▶ **BRIEF**
Every line below from the one containing "- The caution" through the one containing "prediction was wrong.**" must be transcribed exactly. Omit all lines outside that stretch.

Data items:
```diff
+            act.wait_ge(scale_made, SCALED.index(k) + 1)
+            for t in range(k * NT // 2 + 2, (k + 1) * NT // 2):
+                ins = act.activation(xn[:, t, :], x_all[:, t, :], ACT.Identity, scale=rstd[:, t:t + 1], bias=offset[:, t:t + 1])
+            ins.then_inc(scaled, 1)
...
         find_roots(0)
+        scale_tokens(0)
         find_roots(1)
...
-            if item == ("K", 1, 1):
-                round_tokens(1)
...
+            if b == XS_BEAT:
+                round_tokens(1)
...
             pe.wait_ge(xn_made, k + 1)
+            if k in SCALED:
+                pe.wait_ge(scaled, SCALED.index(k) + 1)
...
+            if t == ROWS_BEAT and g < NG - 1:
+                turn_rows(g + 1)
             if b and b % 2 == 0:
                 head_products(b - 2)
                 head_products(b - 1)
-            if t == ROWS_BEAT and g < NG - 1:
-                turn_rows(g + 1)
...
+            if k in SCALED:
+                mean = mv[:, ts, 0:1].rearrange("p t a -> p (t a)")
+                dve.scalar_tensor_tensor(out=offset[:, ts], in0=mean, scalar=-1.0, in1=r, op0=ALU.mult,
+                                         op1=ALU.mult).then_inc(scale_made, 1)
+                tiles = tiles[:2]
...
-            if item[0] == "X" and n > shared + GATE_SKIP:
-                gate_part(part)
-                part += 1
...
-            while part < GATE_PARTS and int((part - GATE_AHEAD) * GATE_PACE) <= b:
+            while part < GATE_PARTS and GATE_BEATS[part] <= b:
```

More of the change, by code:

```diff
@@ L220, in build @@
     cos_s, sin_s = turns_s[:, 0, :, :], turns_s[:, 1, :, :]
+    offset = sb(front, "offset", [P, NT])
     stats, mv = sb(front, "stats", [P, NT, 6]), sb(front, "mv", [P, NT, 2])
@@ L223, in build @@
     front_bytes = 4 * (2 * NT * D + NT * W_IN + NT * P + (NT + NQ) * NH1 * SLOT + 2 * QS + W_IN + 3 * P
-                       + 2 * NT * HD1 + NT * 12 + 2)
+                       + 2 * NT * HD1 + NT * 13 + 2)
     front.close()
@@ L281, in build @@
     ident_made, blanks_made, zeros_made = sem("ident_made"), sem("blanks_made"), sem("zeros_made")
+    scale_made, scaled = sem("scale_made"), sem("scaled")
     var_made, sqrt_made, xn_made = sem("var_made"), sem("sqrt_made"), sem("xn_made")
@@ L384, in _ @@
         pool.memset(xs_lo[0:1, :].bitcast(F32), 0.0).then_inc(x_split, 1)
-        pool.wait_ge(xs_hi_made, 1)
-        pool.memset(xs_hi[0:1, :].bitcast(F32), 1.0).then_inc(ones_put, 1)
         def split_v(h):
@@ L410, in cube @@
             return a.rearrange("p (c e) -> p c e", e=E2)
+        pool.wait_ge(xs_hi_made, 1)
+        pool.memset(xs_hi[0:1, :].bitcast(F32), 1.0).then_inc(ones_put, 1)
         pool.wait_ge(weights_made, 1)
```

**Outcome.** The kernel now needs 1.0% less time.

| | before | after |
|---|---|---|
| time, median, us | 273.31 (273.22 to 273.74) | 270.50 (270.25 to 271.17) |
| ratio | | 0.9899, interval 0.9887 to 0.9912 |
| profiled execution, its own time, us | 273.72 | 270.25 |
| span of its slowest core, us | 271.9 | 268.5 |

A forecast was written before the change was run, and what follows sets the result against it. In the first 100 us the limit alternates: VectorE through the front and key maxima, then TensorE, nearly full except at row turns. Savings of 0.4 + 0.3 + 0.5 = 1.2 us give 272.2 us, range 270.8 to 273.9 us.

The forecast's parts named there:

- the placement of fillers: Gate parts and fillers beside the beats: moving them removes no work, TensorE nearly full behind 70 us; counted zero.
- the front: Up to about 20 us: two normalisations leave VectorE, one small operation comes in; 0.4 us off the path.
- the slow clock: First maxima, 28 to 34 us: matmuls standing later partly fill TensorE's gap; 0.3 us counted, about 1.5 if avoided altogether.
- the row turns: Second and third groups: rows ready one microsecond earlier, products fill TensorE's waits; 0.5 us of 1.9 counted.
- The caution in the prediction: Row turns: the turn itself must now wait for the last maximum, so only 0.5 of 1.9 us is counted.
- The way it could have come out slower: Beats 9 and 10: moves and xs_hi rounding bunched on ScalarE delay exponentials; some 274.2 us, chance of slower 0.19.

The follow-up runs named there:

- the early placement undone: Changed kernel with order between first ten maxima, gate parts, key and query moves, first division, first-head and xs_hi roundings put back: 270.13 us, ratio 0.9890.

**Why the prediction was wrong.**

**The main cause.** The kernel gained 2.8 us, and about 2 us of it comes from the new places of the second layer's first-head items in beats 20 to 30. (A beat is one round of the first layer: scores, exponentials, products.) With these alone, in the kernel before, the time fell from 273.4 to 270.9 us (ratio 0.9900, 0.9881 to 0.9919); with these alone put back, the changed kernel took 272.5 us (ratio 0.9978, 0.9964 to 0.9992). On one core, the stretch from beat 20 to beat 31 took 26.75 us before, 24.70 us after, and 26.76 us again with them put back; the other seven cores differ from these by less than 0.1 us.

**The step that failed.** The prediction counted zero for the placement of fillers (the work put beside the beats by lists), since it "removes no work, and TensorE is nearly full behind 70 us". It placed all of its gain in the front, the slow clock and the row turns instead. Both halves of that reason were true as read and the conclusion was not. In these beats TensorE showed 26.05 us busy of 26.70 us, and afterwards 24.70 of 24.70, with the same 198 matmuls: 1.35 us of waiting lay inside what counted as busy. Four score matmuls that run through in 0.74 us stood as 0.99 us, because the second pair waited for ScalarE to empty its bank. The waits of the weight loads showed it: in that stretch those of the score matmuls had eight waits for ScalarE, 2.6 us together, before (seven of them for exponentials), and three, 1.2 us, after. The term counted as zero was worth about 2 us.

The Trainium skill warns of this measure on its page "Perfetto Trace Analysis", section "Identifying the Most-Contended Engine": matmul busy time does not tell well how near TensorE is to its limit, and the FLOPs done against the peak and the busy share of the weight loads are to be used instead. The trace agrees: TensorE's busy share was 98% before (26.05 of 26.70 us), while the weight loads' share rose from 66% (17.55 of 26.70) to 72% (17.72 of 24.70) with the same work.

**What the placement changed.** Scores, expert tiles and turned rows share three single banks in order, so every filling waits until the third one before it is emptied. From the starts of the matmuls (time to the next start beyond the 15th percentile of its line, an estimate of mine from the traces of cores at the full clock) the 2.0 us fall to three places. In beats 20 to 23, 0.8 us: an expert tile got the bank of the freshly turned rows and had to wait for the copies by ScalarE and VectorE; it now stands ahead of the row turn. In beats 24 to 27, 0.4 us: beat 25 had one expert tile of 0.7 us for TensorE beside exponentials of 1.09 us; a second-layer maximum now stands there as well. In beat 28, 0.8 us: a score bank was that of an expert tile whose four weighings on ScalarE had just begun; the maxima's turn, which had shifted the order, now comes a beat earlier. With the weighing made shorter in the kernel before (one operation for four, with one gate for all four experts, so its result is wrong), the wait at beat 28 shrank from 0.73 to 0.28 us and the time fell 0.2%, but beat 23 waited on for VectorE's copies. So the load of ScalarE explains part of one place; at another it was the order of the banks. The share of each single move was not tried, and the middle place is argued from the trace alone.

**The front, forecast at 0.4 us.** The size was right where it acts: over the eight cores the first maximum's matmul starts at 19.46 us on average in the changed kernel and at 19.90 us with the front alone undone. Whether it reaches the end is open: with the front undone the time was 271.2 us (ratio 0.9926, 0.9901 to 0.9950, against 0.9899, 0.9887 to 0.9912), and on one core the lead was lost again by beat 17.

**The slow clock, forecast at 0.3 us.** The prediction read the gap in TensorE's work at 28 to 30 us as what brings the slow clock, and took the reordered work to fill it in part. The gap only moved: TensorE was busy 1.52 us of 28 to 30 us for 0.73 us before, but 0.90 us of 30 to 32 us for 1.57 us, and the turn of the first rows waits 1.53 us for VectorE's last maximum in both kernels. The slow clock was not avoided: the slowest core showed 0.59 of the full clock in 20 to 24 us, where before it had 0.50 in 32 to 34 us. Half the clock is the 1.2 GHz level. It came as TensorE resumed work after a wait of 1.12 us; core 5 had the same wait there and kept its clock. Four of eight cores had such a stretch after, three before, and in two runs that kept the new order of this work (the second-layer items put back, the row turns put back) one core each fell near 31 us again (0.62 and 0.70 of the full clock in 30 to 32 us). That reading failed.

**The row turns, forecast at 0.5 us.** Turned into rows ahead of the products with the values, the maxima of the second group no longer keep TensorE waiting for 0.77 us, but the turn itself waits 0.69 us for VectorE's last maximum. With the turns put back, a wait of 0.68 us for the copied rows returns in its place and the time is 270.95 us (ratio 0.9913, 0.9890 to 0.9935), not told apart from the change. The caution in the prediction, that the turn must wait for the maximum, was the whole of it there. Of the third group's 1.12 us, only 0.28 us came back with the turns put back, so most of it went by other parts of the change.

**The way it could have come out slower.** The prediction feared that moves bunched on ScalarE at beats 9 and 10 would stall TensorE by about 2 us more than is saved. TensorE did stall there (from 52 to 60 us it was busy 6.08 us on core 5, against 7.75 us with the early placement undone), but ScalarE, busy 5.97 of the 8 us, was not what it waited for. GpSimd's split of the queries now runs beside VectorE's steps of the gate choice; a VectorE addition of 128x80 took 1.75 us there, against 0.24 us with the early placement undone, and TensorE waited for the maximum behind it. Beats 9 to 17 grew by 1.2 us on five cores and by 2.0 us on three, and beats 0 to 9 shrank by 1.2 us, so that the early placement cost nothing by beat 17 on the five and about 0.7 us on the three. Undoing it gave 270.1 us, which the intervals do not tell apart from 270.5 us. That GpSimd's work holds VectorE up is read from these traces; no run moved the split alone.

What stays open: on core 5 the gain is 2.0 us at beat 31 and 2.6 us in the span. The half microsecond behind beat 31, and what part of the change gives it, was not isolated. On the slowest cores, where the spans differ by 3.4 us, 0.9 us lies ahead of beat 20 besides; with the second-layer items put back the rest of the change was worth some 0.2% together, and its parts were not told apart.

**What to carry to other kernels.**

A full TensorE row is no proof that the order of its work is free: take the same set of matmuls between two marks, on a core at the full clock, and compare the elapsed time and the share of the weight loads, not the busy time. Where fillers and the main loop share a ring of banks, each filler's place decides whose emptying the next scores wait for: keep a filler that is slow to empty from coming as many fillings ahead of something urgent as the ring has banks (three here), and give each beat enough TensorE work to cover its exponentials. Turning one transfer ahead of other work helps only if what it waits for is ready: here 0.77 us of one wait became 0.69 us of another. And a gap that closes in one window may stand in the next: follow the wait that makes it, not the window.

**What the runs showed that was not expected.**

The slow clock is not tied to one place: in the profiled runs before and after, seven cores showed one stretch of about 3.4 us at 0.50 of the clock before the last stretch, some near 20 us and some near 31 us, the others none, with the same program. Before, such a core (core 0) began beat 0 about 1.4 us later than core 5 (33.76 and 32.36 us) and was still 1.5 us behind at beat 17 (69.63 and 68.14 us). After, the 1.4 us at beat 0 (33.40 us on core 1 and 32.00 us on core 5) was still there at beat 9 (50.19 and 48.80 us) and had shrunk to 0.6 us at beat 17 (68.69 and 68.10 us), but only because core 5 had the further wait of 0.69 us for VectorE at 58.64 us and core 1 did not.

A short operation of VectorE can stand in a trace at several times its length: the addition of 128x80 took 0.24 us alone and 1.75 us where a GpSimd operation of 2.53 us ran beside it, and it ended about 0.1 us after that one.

▶ **SOLVED EXERCISE**
- The caution in the prediction: Row turns: the turn itself must now wait for the last maximum, so only 0.5 of 1.9 us is counted.
- The way it could have come out slower: Beats 9 and 10: moves and xs_hi rounding bunched on ScalarE delay exponentials; some 274.2 us, chance of slower 0.19.

The follow-up runs named there:

- the early placement undone: Changed kernel with order between first ten maxima, gate parts, key and query moves, first division, first-head and xs_hi roundings put back: 270.13 us, ratio 0.9890.

**Why the prediction was wrong.**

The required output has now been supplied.